Un moment de rare bonheur
Dialogues de bêtes de Colette. Mise en scène d’Elisabeth Chailloux. Théâtre du Lucernaire, jusqu’au 12 janvier 2025, à 19 heures du mardi au samedi, à 15 h 30 le dimanche . Tél. : 01 45 44 57 34. www.lucernaire.fr
Il faut le dire d’emblée et les en remercier grandement, deux femmes, la comédienne Lara Suyeux, l’initiatrice du projet, et sa metteure en scène Elisabeth Chailloux qu’accompagne pour l’occasion le dessinateur Cyrille Meyer dans un coin de la scène et qui « installe » graphiquement en temps réel le décor, nous offrent un moment rare de plaisir et de bonheur : quelques Dialogues de bêtes de Colette.
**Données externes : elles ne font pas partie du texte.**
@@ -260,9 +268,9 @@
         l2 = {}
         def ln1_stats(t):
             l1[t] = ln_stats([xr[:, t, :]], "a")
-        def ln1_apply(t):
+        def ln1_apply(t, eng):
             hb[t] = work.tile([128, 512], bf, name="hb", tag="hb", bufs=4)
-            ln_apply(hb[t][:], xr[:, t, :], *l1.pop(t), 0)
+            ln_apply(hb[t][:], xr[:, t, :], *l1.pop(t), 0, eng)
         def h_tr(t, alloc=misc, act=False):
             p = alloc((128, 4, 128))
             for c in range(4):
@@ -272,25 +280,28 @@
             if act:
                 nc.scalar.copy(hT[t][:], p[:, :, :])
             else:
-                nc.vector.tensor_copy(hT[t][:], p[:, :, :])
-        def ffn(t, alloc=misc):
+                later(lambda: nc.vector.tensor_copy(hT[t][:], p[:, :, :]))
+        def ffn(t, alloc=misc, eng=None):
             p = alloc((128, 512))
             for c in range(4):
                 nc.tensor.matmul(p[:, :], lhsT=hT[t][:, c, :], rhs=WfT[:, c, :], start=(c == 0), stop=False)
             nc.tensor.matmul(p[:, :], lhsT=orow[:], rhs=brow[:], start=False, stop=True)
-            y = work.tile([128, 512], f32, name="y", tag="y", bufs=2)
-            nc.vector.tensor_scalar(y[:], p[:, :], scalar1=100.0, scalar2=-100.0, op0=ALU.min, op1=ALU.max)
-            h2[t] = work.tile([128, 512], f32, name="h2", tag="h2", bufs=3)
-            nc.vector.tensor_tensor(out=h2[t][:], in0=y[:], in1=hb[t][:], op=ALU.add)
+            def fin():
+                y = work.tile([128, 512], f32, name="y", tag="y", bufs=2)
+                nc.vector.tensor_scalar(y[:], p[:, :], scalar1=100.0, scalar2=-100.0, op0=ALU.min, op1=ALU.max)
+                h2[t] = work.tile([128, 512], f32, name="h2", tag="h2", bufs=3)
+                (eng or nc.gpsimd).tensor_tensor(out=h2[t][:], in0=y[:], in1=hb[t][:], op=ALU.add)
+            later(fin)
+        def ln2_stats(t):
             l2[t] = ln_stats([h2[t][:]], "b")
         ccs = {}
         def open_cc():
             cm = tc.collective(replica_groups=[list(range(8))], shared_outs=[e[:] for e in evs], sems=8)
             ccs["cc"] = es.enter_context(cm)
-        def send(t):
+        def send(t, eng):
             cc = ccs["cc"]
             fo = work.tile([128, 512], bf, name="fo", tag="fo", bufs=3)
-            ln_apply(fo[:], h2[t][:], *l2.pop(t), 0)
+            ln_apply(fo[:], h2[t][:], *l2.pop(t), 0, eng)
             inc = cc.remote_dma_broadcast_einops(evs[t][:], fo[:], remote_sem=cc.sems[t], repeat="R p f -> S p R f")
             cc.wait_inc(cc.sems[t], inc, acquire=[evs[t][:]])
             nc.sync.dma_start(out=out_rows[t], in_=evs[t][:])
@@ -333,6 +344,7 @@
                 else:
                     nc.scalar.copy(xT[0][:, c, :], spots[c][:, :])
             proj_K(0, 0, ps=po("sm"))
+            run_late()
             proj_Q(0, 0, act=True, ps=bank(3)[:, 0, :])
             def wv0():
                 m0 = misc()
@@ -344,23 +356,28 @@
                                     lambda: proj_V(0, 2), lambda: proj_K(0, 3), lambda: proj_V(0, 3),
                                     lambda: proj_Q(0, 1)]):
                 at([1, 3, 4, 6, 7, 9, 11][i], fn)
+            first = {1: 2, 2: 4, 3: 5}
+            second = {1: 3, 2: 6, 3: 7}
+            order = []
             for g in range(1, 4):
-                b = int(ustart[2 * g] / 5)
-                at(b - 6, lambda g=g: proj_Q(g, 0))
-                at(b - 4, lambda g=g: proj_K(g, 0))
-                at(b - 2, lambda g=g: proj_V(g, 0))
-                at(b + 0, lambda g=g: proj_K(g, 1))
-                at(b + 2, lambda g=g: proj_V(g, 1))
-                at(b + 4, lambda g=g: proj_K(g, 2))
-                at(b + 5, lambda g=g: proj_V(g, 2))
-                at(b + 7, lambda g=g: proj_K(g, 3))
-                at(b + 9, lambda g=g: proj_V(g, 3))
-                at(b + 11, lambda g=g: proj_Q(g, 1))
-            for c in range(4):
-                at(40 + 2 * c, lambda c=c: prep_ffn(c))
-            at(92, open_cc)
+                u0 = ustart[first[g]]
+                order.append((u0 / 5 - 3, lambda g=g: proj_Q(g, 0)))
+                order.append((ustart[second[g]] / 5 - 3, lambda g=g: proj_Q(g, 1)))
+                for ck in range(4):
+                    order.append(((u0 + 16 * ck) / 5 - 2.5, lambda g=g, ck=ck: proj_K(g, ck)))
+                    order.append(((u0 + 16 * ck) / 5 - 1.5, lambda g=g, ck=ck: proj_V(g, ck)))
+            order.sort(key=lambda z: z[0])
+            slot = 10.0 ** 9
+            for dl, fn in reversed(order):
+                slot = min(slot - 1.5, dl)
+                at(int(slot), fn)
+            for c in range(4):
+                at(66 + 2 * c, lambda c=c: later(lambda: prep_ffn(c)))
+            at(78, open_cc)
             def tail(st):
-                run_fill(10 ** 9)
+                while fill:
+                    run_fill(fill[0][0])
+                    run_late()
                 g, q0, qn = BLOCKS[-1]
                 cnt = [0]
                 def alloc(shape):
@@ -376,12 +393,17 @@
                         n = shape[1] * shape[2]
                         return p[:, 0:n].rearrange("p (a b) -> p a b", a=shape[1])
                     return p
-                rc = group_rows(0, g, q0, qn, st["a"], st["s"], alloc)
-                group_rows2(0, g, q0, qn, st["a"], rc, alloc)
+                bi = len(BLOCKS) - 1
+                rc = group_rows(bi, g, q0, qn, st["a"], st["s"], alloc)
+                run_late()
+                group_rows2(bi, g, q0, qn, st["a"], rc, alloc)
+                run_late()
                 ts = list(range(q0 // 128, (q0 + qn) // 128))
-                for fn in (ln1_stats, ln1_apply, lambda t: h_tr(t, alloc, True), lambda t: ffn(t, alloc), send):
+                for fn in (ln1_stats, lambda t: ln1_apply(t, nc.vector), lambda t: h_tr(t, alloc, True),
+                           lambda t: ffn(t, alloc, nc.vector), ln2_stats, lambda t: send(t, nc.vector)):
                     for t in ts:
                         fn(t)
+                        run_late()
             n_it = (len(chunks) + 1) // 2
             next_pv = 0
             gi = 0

Elles le font avec un doigté, une sensibilité, et surtout un respect et un amour profond de la langue de l’écrivaine dont on se rappellera qu’elle est l’une des plus grandes prosatrices de son temps, celui du début du XXe siècle. Ses Dialogues de bêtes débutent en 1904, date de sa première publication, et ne font effectivement que débuter car il y aura quelques ajouts, jusqu’en 1930 – preuve qu’ils n’étaient peut-être pas aussi anodins que cela – à ses quatre premières conversations auxquelles viendront s’en ajouter huit autres. Au seul plan de la carrière littéraire de Colette, ils ont à marquer d’une pierre blanche car, en signant de son propre nom, Colette Willy, elle semble s’affranchir de sa tutelle maritale et de la série des Claudine, publiée sous le nom du seul Willy…
La distribution – car distribution il y a comme dans toute vraie pièce de théâtre (il y a même des didascalies !) – relève donc clairement de l’art théâtral, et nous désigne donc les quatre principaux personnages : Kiki-la-doucette, chat des Chartreux, Toby-chien, bull bringé, Lui et Elle, « seigneurs de moindre importance », comme il est dit. On aura donc compris que l’autrice, Colette, se met elle-même en scène avec son époux Willy et leur deux animaux domestiques qui ont réellement existés… un formidable quatuor donc que l’on saisit au fil de leur vie quotidienne, le duo Kiki-la-doucette et Toby-chien se chargeant, dans un vrai faux accord et au gré de leurs piques affectueusement vachardes l’un à l’égard de l’autre, de nous la conter. C’est écrit avec une réelle et très jouissive virtuosité dont elle régale et nous régale à son tour, avec talent et justesse, Lara Suyeux, sous la discrète direction d’Elisabeth Chailloux.